Я знал, что меня ждет. В последние месяцы распространился слух о нависшей над университетом чистке, и, дескать, на этот раз дело дойдет и до сотрудников с постоянным контрактом. Случись такое, под ударом окажутся практически все члены английской кафедры. Это известие якобы сообщается каждому заведующему кафедрой индивидуально на отчетной встрече в конце года с университетским руководством. В зависимости от версии, главу кафедры либо просят, либо принуждают составить список сотрудников, без которых можно обойтись. Стаж, опять-таки по слухам, не принимается во внимание.

— Ладно, — сказал я. — Выкладывай, с кем ты говорил на этот раз?

— С Арни Дренкером с психфака.

— И ты веришь Арни Дренкеру? — спросил я. — Он же псих со справкой.

— Он клянется, что ему приказали составить список.

Не получив немедленного ответа, Тедди оторвал взгляд от дороги и оглянулся на меня. Моя правая ноздря, теперь раздувшаяся так, что я отчетливо видел ее краем глаза, от такого пристального внимания задергалась.

— Почему ты не желаешь отнестись к этой ситуации более серьезно?

— Потому что сейчас апрель, Тедди, — разъяснил я.

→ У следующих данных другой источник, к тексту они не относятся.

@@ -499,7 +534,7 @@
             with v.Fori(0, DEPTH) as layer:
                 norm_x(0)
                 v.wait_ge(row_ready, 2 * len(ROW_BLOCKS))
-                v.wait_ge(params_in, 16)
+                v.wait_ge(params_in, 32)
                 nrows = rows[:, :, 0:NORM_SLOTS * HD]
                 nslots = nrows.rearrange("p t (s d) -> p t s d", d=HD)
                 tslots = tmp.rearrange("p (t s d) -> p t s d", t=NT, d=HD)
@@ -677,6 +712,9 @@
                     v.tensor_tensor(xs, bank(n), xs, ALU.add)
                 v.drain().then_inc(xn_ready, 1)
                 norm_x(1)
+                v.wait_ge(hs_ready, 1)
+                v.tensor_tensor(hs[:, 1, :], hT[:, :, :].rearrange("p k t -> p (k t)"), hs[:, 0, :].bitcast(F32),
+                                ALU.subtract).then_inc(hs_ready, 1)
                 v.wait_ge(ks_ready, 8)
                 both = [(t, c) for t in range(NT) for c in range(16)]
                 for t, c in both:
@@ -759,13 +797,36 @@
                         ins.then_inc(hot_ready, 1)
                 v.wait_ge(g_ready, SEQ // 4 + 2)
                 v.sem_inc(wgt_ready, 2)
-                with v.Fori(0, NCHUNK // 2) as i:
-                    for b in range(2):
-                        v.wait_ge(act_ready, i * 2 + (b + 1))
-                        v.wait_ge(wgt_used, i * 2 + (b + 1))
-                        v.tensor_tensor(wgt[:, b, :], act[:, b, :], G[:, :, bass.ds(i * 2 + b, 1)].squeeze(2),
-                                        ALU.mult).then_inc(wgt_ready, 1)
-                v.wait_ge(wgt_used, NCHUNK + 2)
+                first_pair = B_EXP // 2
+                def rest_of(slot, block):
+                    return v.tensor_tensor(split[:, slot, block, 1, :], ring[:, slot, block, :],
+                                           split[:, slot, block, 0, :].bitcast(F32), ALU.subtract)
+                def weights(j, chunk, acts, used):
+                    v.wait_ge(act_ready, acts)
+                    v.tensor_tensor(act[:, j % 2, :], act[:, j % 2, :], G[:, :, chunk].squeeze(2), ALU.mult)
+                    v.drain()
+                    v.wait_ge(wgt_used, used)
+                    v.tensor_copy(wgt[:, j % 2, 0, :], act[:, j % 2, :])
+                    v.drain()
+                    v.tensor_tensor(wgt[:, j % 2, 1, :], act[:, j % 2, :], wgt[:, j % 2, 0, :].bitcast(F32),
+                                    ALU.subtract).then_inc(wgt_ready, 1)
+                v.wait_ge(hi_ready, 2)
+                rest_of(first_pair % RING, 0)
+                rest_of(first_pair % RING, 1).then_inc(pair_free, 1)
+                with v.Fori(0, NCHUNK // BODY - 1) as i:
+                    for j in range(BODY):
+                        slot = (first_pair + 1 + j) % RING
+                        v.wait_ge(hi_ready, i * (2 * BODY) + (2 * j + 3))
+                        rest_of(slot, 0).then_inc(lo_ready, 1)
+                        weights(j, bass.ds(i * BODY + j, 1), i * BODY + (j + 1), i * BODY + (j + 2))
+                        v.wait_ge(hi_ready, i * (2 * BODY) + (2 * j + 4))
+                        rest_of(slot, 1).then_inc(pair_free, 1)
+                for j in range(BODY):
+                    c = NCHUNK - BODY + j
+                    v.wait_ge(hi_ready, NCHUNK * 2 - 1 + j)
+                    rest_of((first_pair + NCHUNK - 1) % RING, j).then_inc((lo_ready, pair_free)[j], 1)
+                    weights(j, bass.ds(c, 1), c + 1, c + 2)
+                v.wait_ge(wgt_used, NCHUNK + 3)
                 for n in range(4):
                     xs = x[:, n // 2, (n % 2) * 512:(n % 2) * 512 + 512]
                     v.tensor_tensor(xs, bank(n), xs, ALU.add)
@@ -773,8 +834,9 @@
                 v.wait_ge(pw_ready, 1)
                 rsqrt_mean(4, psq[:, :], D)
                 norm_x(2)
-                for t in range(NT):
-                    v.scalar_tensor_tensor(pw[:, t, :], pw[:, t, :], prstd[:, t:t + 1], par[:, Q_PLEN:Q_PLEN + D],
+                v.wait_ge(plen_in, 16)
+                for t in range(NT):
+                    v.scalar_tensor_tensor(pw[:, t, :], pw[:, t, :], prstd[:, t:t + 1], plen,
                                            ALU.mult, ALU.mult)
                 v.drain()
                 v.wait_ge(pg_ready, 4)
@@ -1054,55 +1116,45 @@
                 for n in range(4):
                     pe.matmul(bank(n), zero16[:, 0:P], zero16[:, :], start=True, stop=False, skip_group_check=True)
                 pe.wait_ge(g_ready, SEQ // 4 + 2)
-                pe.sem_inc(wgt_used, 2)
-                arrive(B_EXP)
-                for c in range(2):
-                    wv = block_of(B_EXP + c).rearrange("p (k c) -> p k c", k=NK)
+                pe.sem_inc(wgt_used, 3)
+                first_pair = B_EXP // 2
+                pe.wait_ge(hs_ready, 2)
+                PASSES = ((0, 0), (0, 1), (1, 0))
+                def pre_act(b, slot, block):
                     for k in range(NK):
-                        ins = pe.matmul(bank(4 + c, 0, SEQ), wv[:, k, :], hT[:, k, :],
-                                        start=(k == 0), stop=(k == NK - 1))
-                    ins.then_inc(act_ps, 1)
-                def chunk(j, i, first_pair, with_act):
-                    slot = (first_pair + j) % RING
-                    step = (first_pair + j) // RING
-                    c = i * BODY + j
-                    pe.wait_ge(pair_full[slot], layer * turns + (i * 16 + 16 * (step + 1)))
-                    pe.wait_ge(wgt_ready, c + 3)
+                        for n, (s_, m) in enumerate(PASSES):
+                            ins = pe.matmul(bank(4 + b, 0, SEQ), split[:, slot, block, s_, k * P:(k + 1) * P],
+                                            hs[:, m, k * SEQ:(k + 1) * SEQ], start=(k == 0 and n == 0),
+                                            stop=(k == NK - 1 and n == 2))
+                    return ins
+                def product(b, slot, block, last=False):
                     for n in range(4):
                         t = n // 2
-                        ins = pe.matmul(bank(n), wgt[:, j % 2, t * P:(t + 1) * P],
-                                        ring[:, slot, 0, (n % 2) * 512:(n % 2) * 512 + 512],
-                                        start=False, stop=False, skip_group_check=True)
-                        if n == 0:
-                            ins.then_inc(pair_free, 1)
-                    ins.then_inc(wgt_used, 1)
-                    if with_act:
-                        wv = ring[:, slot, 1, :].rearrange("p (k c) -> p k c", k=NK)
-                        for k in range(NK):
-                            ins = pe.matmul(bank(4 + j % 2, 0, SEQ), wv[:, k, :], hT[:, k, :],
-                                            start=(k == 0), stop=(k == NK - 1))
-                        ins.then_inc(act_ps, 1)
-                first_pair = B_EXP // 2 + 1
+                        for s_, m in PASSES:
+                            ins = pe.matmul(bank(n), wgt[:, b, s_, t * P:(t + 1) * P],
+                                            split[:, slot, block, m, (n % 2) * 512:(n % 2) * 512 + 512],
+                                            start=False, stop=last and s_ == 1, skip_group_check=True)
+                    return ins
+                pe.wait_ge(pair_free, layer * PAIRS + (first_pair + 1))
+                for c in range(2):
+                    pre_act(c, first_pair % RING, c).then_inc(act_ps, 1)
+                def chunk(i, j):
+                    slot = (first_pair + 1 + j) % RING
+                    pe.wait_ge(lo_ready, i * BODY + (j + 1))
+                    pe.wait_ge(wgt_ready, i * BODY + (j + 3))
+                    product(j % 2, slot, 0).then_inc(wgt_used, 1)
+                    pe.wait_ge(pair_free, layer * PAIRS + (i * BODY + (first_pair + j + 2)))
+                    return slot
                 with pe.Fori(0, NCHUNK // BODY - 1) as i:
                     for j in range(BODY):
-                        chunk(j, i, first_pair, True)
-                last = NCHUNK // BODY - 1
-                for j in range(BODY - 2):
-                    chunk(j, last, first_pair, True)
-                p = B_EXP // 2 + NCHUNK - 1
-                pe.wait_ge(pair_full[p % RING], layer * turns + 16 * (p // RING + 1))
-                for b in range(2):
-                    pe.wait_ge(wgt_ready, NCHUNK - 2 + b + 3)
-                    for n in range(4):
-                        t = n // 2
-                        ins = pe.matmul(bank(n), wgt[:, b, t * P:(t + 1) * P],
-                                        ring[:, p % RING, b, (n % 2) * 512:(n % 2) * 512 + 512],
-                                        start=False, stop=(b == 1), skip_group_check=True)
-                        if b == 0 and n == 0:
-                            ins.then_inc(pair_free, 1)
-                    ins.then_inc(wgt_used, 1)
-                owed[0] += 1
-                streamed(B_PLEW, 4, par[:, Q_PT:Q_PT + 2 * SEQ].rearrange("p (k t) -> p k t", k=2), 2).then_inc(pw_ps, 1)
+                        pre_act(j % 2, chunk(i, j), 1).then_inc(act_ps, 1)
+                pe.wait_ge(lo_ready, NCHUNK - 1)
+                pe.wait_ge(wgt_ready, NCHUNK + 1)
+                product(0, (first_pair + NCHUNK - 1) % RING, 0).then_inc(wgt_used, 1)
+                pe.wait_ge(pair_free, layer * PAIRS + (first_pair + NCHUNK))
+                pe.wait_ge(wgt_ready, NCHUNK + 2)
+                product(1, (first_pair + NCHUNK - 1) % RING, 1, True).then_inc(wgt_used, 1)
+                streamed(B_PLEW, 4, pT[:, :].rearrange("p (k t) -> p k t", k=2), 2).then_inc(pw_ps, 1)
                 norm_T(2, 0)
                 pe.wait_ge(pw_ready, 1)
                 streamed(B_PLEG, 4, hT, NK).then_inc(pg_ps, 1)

Старый, нескончаемый разговор. С наступлением апреля паранойя университетских обостряется — это при том, что своей «обычной» паранойей они вполне способны загубить самый прекрасный день любого времени года. Но апрель ужаснее всего. Какую бы гадость нам ни готовили, ее всегда планируют в апреле, затем осуществляют летом, когда мы разъедемся. В сентябре уже поздно спорить из-за сниженных премий, урезанного командировочного фонда и удвоенной цены абонемента на парковку возле корпуса современных языков. Слухи о жестком сокращении бюджета, которое скажется на сотрудниках, распространяются в апреле вот уже пятый год подряд, но на этот раз они особенно упорны и заразительны. Но факт остается фактом: каждый год власти грозятся решительно урезать расходы на высшее образование. Каждый год высокопоставленная команда защитников образования отправляется на Капитолий лоббировать увеличение расходов. Каждый год с обеих сторон звучат обвинения, гремят передовицы газет. Каждый год сокращение бюджета начинает осуществляться в соответствии с прозвучавшими угрозами, но в последний момент финансового года обнаруживаются средства и бюджет (почти) восстанавливается. Каждый год я прихожу к выводу, к которому пришел бы и Уильям Оккам (первый, великий и современный Уильям, главный Уильям своей эпохи и нашей, единственный Уильям, какой нам нужен, тот, кто наделил нас замечательной бритвой для отделения простой истины, претерпел изгнание и отдал жизнь, чтобы наши академические грехи были прощены): никакой чистки среди сотрудников в этом году не будет, как не было ее в прошлом году и не будет в следующем. Если что и будет в следующем году, то, скорее всего, очередное затягивание поясов — еще больше сотрудников останутся без творческого отпуска, продолжится мораторий на заключение новых контрактов, меньше денег дадут на ксерокопирование. А что уж точно будет в следующем году, так это очередной апрель и очередной цикл слухов.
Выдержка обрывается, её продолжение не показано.